Each tube 19 is provided, in its end region where it opens into the combustion chamber 1, with transverse groove or interior throat 22 adapted to the formation of an ultrasonic flow. Moreover, at least one of the tubes 19 carries, in the end region opening into the combustion chamber 1, a temperature probe 23. Preferably, at least two temperature probes are used, one being disposed in each of the tubes situated on each side of the aperture 14 for the escape of gas and smoke.

The other end of each of the tubes 19 opens into the outside of the furnace and is masked by a movable plug 24 permitting access to the inside of the tubes, for example, for cleaning them. Also outside the furnace, the tubes 19 are inter-connected by small conduits 25 connected to a blower 26 for supplying secondary combustion air at a variable flow rate. Preferably, at least two variable flow blowers each separately feeding a group of tubes 19 disposed respectively on each side of the medial plane of the escape orifice 14, which permits having different air flow rates on the opposed sides of the orifice 14. The flow rate of each blower 26 can be controlled manually. Nevertheless, it is preferable to control them by the intermediary of the temperature probe or probes 23, this control being effected by means of a known circuit which will not be described in detail since it forms no part of the present invention.

Thus, the tubes 19 provide a flow of combustion air, under pressure, around the escape orifice for the gas and the smoke in a direction opposite to that of the escaping gas and smoke. The tubes 19 are strongly heated by virtue of the high temperatures prevailing in the channel 16, and the air driven into the said tubes by the blower or blowers 26 will thus be pre-heated before penetrating into the furnace. Since the temperature of the air coming out of the tubes 19 is a function of its flow rate, by controlling the effect of the blower or blowers 26 will permit this temperature to be changed as desired. Conversely, the air flow from the blower or blowers 26 can be controlled by means of the temperature probe or probes 23, and the air issuing from the outlets of the tubes may be maintained at a constant temperature. If a plurality of blowers are used, it is possible to provide an air flow which is greater in certain regions and consequently set up an air temperature gradient. This can be servo-regulated if the regulation of the flow of the blowers is effected automatically by means of the temperature probes.

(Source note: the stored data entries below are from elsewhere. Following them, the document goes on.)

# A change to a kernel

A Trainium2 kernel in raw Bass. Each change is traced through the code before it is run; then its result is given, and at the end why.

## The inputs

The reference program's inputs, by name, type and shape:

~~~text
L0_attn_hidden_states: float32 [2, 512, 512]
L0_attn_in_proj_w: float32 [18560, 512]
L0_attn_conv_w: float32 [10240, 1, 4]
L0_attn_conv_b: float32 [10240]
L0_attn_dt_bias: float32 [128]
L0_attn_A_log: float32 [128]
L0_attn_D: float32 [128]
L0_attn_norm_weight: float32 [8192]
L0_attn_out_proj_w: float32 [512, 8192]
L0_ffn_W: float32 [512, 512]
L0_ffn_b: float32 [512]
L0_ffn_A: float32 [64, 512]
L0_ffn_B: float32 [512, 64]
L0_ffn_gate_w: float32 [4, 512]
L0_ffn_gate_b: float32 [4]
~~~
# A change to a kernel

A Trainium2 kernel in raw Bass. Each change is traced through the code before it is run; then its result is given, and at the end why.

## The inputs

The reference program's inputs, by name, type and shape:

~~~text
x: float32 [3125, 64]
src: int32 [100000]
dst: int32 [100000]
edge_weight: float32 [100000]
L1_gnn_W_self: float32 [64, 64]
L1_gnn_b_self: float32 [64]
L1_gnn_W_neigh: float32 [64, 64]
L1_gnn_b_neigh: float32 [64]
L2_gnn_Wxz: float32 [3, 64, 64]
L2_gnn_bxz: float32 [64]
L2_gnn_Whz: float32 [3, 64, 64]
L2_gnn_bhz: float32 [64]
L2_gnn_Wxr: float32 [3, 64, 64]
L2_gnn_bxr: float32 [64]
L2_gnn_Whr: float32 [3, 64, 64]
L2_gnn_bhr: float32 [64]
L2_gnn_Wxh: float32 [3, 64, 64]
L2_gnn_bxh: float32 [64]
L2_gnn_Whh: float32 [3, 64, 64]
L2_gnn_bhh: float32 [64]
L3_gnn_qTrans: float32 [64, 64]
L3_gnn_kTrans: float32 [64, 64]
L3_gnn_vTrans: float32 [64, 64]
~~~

Because the inflow of secondary pre-heated combustion air under pressure is effected adjacent the escape orifice for gas and smoke, the rate of discharge of gas and particles in suspension is retarded, thereby prolonging the length of time that they remain in the furnace. Moreover, such an arrangement causes intimate mixing of the gas and smoke with the secondary combustion air, this mixing being effected without loss of heat since the secondary air has been pre-heated. A slow and complete combustion of the gas and particles in suspension can thus be obtained without it being necessary to increase the dimensions of the combustion chamber.

In furnaces in which, as in the example shown, the intake orifice for the waste and the orifice for the escape of gas and smoke are in close proximity to one another, the intake of secondary air under pressure around the escape orifice and in contra-current thereto prevents the waste passing through escape orifice without having been burnt.

Finally, by virtue of the presence, of the grooves for providing an ultra-sonic flow on the end of the tubes 19, the secondary combustion air leaving the tubes 19 produces a vibrational energy field at high frequency which considerably facilitates the mixing of the gases and particles in suspension with the secondary combustion air, which greatly improves the conditions of ignition and combustion of the gases and particles in suspension.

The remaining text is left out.